Differential Effects of Trp53 Alterations in Murine Colorectal Cancer.

Abstract

Simple SummaryAlthough colorectal cancer is among the most frequent malignant tumors, there are currently no mouse models available that reliably mimic both tumor biology as well as treatment response. In this article, we describe a novel mouse model in which mutations relevant to colorectal cancer are induced in mice, leading to tumor formation in the distal colon. The tumors are monitored via colonoscopy, and the survival and the histology of the tumors are examined. We demonstrate that this model can closely model the human disease clinically, histologically and genetically. In addition, the response of this model to classical colorectal cancer treatments is more realistic than that of other mouse models. The effects of different mutations in the Trp53 gene on tumor cells show striking differences, similar to the effects in other tumor diseases. In summary, the new model allows more accurate and predictive experiments in colorectal cancer.Background: Colorectal cancer (CRC) development is a multi-step process resulting in the accumulation of genetic alterations. Despite its high incidence, there are currently no mouse models that accurately recapitulate this process and mimic sporadic CRC. We aimed to develop and characterize a genetically engineered mouse model (GEMM) of Apc/Kras/Trp53 mutant CRC, the most frequent genetic subtype of CRC. Methods: Tumors were induced in mice with conditional mutations or knockouts in Apc, Kras, and Trp53 by a segmental adeno-cre viral infection, monitored via colonoscopy and characterized on multiple levels via immunohistochemistry and next-generation sequencing. Results: The model accurately recapitulates human colorectal carcinogenesis clinically, histologically and genetically. The Trp53 R172H hotspot mutation leads to significantly increased metastatic capacity.

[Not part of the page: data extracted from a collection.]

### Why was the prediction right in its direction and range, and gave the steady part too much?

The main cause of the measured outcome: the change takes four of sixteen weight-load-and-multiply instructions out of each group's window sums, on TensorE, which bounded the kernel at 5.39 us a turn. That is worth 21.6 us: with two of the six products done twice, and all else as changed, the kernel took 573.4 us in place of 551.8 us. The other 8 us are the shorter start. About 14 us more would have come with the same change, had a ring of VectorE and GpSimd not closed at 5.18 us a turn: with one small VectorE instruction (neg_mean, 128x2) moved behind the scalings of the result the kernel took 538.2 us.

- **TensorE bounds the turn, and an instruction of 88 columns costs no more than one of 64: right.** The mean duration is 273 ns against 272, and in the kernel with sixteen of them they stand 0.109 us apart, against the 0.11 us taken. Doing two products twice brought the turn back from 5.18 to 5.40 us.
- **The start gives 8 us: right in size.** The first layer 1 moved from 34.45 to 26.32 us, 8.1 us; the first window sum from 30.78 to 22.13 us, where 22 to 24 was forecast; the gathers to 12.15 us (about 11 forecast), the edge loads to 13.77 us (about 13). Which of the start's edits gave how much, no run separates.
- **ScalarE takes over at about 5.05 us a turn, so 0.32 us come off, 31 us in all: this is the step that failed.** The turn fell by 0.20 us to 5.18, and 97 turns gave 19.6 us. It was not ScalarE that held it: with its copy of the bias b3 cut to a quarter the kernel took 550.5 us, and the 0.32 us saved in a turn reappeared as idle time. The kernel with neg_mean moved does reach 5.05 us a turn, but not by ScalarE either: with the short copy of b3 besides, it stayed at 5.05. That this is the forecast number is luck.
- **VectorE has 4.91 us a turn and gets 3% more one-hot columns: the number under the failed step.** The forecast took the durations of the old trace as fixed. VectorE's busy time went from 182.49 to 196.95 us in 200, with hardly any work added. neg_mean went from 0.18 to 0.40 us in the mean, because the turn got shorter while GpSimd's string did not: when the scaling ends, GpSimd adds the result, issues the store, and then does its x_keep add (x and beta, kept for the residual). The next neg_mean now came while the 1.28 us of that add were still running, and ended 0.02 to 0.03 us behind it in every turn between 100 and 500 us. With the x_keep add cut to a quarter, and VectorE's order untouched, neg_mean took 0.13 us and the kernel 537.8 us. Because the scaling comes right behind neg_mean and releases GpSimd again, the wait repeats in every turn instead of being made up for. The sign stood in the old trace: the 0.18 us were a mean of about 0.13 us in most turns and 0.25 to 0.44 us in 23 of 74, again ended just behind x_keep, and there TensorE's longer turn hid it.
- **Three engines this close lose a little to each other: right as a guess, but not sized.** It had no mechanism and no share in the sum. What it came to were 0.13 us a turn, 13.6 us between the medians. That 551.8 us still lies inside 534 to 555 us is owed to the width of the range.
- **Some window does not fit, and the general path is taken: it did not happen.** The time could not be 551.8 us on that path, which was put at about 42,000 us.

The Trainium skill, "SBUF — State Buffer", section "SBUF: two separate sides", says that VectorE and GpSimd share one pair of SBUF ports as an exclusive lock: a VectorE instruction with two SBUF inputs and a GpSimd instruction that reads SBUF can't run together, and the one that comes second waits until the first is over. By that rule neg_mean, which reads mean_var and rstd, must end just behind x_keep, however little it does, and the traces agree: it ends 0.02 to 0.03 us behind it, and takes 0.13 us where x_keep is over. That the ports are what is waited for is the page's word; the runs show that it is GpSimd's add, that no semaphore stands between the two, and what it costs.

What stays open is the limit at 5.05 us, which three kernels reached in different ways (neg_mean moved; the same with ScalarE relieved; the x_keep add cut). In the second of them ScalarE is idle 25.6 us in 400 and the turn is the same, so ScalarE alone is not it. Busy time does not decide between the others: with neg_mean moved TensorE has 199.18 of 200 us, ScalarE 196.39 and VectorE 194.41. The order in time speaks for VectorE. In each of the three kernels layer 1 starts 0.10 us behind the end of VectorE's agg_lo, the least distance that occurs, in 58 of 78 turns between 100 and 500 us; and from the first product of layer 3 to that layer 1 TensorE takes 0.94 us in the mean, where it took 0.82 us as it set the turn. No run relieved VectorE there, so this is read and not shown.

The effects of Trp53 alterations, as well as the response to treatment of this model, are similar to human CRC. Exome sequencing revealed spontaneous protein-modifying alterations in multiple CRC-related genes and oncogenic pathways, resulting in a genetic landscape resembling human CRC. Conclusions: This model realistically mimics human CRC in many aspects, allows new insights into the role of TP53 in CRC, enables highly predictive preclinical studies and demonstrates the value of GEMMs in current translational cancer research and drug development.